Исторические соображения о «проблеме диффузии» неизбежно делают эти воды мутными. Диффузия означает передачу культурных элементов — технологии, идей, методов — от одной культуры другой. Доказательство значительных контактов между культурами имеет неудачное свойство затемнять целостность этой основы для сравнения, затрудняя разработку законов культурного развития. По этой причине тех археологов и антропологов, которые признают доказанным значительное распространение культурных контактов, особенно на большие расстояния и там, где древняя традиция утверждает другое, называют «диффузионистами». Подтекст у диффузиониста — «подрывной», потому что диффузионистские исследования рассматривают данные антропологии и археологии в отрыве от исторической перспективы. По самой своей природе этот подход подрывает достоверность этих данных как основу для разработки законов развития культуры.

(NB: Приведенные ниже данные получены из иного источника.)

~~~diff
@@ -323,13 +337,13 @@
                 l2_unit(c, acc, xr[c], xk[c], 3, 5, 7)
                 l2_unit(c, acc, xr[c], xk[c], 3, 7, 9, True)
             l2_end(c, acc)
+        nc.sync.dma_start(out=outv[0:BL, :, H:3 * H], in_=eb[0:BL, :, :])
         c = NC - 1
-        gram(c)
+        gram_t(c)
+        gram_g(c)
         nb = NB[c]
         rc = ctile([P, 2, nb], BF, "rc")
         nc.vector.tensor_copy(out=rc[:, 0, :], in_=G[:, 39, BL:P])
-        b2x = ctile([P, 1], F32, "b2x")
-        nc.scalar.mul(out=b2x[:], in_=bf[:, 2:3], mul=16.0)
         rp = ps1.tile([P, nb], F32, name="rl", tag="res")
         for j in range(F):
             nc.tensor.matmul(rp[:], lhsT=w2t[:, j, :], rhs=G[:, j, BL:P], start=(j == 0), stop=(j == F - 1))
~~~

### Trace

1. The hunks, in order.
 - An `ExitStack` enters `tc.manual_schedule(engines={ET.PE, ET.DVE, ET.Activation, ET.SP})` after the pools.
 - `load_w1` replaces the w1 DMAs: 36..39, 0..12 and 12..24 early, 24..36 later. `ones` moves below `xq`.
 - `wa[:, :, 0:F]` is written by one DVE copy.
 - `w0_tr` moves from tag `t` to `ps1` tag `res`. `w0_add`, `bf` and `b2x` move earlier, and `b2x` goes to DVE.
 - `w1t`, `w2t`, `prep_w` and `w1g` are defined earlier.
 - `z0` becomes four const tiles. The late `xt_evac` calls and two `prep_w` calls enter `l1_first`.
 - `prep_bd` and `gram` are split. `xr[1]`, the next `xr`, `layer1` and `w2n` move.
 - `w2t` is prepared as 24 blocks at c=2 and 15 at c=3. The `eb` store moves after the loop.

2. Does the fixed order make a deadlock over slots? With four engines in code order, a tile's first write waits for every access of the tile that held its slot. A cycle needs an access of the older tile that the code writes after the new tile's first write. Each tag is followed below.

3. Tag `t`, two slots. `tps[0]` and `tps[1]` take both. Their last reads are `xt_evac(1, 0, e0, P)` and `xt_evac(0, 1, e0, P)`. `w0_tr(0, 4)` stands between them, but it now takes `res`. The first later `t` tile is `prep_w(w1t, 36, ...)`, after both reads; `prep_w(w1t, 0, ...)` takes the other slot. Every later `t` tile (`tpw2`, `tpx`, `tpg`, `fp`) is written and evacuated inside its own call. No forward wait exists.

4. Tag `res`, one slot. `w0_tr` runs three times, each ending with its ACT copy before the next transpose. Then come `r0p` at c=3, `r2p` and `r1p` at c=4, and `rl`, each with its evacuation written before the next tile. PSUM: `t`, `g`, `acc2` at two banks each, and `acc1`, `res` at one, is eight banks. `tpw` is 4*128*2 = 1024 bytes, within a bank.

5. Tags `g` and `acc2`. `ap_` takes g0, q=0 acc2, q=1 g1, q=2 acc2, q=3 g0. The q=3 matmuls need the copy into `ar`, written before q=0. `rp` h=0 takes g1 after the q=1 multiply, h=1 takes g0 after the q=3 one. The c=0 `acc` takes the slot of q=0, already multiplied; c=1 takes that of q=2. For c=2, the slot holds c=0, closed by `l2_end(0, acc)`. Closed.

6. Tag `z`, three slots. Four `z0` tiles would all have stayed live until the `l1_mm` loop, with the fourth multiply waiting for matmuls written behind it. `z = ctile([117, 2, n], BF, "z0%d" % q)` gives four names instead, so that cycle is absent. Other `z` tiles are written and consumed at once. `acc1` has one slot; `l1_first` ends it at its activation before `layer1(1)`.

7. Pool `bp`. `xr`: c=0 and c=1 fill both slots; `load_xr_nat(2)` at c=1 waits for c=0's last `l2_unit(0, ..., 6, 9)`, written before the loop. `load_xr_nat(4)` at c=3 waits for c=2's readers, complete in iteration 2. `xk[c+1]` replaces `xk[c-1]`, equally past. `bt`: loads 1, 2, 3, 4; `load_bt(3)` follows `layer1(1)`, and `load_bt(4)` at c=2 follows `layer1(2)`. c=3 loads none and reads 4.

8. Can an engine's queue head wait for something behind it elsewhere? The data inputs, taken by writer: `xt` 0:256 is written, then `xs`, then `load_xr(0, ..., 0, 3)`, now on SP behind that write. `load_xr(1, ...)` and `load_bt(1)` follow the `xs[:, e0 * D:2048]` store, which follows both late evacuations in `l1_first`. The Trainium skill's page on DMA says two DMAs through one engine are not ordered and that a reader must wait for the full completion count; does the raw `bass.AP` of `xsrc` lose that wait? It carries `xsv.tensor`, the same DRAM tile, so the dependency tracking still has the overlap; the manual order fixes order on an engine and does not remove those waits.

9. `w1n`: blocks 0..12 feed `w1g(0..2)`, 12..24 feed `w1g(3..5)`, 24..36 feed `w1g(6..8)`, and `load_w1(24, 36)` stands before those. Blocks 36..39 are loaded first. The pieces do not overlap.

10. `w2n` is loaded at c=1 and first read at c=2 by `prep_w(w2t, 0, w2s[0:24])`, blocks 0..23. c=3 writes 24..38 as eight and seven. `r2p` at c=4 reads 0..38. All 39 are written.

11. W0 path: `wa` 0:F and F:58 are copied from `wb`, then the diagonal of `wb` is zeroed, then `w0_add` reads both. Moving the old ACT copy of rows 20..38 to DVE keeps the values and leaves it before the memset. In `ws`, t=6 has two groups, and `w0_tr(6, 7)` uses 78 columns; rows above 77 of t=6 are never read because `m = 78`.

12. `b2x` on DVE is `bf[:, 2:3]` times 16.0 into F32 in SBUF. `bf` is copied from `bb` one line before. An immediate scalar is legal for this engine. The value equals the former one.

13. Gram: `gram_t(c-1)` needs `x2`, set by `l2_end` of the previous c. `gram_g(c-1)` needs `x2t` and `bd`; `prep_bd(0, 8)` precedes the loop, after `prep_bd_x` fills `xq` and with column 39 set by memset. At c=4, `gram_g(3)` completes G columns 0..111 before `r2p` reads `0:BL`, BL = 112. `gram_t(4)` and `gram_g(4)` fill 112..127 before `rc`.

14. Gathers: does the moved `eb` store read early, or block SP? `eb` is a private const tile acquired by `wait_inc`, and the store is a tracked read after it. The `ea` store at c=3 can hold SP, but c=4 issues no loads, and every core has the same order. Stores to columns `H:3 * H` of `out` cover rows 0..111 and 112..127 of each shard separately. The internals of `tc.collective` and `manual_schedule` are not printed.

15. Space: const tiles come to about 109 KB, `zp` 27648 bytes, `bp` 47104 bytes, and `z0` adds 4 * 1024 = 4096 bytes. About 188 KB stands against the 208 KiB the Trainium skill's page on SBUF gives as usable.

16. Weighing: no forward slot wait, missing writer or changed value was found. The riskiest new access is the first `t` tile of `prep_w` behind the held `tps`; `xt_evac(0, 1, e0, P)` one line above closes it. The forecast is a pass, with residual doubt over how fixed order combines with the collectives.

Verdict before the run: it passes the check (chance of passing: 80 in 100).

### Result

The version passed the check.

Это не означает, что антропологи и археологи не интересуются вопросами истории. Тем не менее упор здесь делается опять же больше на теорию, чем на отдельные события. Антропология стремится устанавливать «диахронические модели» изменения культуры, — модели, выводимые на основе данных из археологических и этнографических записей о том, как изменяются культуры с течением времени. Цель этой процедуры состоит в том, чтобы изолировать изучаемые переменные и динамику, и все это — чтобы в один прекрасный день сформулировать «законы» культурного изменения.
Такие модели предполагают доказательство диффузии, если его можно найти «в земле» — то есть в археологических отчетах. Археологи — совершенные прагматики в отношении всякой теории. Если новая находка требует новой теории, то археологи адаптируют ее и идут дальше: «Никаких упреков», как говорится в «И цзин». Однако правда и то, что, чем более значительным, но географически удаленным является довод в пользу возможности элемента диффузии, тем меньше вероятность того, что он будет принят археологией. Кроме того, эмпирически уже доказана та истина, что, чем больше дальше пространственно простирается утверждение о диффузии, тем меньше доказательств в его поддержку будет найдено «в земле». Это говорит о том, что путешествие на очень длинные расстояния с большей вероятностью предполагало обмен идеями, чем материальными предметами. Однако же ортодоксальная археология интерпретирует отсутствие физических доказательств на земле как самое важное доказательство отсутствия контактов.
С другой стороны, Дэвид Келли, указывая на хитроумные ловушки в процессе выявления вероятности широких контактов между культурами на дальние расстояния, в частности приводил такой критерий: «Главная проблема всякой попытки показать передачу на дальние расстояния предметов или идей от одной культуры другой заключается в том, что наилучшим доказательством такой передачи обычно считаются те культурные элементы, которые в получающей культуре имеют наименее важное значение».
Келли привел пример находки статуэтки явно римского происхождения в Каликстлауаке, в Мексике (во вполне вероятном слое, то есть более позднем, чем ее изготовили), и заключил, что эта находка может указывать лишь на то, «что римская статуэтка смогла так или иначе попасть в Мексику».
Напротив, замечал Келли, «определенные виды систематически классифицируемых данных, имеющие общие компоненты», такие как календарные системы Мезоамерики, Океании и Евразии, указывают на высокую степень вероятности контактов, несмотря на то, что «в земле» нет ничего, что доказывало бы это. Такие элементы могут казаться местным произведением. Именно такая видимость делает возможным применение сравнительного метода и маргинализации истории.